“这里面阴气确实有些重。”无音小和尚在身后嚅嗫道。
这点也超出茵茵的预期,难道……难道那个出租车司机的话都是真的?
一行人正站在那愣神的工夫,从医院主楼的门内快步走出来一个黑西装的人,走近,开口道:“几位师傅可是茅山道士一派?我家老板里面有请。”
尽管这里面阴气很重,但来都来了,还能转身走掉嘛?于是跟着黑衣人就往里面走,边走还边不忘嘱咐身后的苏素道:“进里面少说话,看颜色行事。”
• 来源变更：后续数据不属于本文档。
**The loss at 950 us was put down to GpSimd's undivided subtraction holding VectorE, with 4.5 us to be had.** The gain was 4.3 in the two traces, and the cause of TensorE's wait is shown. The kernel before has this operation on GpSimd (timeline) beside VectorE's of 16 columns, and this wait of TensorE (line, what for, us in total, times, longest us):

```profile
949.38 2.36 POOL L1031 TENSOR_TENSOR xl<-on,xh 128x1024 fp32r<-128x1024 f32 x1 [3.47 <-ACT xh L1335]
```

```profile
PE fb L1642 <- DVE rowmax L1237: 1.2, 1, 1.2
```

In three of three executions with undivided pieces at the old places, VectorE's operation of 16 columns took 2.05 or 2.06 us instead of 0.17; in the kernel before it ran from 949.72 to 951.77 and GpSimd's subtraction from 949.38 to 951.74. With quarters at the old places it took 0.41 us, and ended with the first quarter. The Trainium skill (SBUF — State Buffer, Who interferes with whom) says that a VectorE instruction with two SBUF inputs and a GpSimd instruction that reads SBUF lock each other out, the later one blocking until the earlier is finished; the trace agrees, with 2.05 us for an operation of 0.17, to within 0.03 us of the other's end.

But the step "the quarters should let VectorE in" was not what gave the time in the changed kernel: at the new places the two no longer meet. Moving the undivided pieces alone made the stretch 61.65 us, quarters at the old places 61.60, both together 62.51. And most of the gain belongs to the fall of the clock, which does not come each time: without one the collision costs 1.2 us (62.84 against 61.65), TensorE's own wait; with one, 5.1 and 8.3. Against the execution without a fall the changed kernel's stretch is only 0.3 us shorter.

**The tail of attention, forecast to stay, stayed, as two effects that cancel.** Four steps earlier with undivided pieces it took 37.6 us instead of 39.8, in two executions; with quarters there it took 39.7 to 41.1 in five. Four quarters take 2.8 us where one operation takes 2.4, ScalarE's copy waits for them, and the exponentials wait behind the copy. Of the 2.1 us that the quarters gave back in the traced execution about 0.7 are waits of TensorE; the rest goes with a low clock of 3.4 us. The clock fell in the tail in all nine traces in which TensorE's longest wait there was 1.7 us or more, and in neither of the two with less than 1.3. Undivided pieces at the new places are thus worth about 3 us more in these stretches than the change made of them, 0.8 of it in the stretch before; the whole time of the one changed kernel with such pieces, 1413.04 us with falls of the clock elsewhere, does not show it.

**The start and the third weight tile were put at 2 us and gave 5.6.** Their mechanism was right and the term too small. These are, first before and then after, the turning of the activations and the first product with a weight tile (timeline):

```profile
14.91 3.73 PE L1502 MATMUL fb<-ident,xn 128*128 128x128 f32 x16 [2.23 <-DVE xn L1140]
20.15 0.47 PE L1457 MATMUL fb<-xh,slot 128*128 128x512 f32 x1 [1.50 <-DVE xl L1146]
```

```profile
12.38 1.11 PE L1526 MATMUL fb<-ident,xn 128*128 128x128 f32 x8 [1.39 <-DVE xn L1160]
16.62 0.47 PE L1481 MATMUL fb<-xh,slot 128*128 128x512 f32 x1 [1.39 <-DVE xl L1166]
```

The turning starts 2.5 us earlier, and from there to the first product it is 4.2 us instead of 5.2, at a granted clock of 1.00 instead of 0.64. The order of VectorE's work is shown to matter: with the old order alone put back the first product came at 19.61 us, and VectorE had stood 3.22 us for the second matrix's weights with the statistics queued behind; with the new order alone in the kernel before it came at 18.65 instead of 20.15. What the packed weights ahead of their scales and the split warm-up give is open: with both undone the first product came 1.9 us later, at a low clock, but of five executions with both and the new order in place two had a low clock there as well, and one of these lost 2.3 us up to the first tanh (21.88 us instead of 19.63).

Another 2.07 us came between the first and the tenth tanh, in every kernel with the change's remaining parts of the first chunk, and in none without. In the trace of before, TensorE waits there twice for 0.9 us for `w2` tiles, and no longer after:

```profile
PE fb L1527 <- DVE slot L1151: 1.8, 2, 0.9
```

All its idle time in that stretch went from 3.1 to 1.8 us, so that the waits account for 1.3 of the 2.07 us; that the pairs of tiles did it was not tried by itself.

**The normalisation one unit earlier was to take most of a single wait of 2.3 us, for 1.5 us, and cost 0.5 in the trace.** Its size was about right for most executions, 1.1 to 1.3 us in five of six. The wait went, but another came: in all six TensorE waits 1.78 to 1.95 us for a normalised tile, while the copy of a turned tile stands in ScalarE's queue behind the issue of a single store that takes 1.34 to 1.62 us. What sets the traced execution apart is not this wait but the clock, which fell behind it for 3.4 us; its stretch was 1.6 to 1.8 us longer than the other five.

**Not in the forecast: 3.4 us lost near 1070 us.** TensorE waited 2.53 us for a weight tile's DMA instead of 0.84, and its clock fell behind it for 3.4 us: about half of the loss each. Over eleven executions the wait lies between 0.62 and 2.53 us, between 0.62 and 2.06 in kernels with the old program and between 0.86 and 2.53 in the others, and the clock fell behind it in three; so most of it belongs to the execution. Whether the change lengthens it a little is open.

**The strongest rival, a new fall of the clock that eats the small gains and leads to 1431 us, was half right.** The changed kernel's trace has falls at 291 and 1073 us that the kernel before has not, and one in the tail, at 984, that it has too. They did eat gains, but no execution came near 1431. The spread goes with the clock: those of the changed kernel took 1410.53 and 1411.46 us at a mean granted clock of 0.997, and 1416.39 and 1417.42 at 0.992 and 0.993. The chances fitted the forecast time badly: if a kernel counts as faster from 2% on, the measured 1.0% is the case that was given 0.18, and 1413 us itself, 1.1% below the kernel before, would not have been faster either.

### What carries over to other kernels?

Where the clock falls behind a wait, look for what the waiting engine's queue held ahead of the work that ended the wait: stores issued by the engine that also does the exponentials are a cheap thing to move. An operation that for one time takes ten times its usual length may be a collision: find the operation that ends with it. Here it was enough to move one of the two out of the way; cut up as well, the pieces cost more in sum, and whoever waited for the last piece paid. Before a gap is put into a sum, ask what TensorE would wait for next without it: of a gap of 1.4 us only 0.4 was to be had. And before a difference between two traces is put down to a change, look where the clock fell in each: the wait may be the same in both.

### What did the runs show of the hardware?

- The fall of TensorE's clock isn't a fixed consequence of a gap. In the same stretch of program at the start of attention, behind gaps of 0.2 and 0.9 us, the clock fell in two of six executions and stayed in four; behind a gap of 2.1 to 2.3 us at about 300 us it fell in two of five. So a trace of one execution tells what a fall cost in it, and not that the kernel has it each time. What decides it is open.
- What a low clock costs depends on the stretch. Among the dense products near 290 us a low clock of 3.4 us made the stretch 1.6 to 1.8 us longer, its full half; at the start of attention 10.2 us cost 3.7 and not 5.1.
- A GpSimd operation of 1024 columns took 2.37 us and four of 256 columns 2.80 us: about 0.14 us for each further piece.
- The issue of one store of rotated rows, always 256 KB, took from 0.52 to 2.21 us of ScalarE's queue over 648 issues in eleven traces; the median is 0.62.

爬上了几阶台阶上了主楼,楼沿刚一遮挡住阳光,就感觉到了一股吹进骨头的寒意。
主楼的铝合金属们大敞着,几人还没等入门就能将里面的情况看的清清楚楚。厅内环着四周摆放着十几把红木椅子,有的椅子上已经坐上了人。
最中间的主位椅子上确是空着的,空椅子旁边站着一个穿着正装年约四十有余的女人。见茵茵等人进了主厅,便开口道:“来的可是茅山道士的后人。”
吉康一拱手,“正是。”
“几位请稍坐等待,人悉数到齐后我们再开始。”说着让带他们进来的西装男领他们到椅子上坐好,不知道这些人是怎么知道他们一行四人的,四把椅子紧挨着摆在那里,一把不多一把也不少。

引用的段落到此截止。